Photo from www.whitehouse.gov
Today, less than two weeks into his administration President Barack Obama signed his first bill into law and it’s a groundbreaker. President Obama put his signature on the Lilly Ledbetter Fair Pay Restoration Act of 2009. Among the supporters at the signing ceremony, House Speaker Nancy Pelosi, Secretary of State Hillary Clinton, and Lilly Ledbetter.
Ledbetter worked 19 years in a Goodyear tire plant. In 1998, Ledbetter sued Goodyear for pay discrimination. In May 2007, the U.S. Supreme Court ruled against her saying she had failed to file within 180 days of the first unequal paycheck. The new Lilly Ledbetter law allows an employee to file for discrimination within 180 days of the most recent paycheck.

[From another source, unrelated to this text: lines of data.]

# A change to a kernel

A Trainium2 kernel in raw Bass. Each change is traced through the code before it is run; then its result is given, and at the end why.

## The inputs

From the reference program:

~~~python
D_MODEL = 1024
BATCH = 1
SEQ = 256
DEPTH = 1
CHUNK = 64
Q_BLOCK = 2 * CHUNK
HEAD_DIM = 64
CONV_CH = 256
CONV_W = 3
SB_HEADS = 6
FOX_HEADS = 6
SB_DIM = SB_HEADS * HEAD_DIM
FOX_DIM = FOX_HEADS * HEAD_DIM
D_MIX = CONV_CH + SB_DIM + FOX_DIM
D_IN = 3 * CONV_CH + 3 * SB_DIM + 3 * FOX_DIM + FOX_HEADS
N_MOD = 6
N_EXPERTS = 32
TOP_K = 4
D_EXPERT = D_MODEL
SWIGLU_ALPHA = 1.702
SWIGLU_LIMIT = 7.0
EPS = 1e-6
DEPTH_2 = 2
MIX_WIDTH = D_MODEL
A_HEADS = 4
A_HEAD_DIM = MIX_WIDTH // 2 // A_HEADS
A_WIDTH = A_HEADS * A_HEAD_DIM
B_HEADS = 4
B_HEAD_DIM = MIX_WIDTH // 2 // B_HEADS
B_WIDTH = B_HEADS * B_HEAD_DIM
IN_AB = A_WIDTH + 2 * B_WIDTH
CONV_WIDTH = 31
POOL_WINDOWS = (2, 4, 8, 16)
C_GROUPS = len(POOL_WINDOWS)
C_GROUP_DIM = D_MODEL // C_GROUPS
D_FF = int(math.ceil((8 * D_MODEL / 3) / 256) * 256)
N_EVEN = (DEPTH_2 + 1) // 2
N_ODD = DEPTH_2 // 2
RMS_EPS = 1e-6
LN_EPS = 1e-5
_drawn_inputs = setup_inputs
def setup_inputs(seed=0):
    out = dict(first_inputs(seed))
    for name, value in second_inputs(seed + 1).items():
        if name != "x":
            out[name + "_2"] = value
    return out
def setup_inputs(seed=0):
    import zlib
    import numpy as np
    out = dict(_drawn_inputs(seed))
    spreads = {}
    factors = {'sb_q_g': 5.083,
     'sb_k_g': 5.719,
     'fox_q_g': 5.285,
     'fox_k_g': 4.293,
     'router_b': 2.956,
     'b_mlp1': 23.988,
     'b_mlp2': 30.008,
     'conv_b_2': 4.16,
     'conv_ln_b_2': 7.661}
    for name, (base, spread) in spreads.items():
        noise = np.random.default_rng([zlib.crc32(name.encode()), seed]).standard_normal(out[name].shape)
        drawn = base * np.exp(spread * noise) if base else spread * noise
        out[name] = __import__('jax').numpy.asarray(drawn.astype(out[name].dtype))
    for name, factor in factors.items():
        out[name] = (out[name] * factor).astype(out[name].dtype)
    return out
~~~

As a senator, President Obama co-sponsored the bill to overturn this U.S. Supreme Court ruling. Obama made signing the bill one of his campaign promises as well. The president admits the bill will not help Ledbetter, but it will benefit millions of others: “..while this bill bears her name, Lilly knows that this story isn’t just about her. It’s the story of women across this country still earning just 78 cents for every dollar men earn — women of color even less — which means that today, in the year 2009, countless women are still losing thousands of dollars in salary, income and retirement savings over the course of a lifetime.
Equal pay is by no means just a women’s issue — it’s a family issue. It’s about parents who find themselves with less money for tuition and child care; couples who wind up with less to retire on; households where one breadwinner is paid less than she deserves; that’s the difference between affording the mortgage — or not; between keeping the heat on, or paying the doctor bills — or not. And in this economy, when so many folks are already working harder for less and struggling to get by, the last thing they can afford is losing part of each month’s paycheck to simple and plain discrimination.”
The New York Times reported recently that in the past 19 months, federal judges had cited the 2007 Supreme Court Ledbetter decision for ruling against plaintiffs in 300 cases. The new Ledbetter law will make it easier to fight certain forms of discrimination in the courts and, hopefully, discourage pay inequities in the workplace.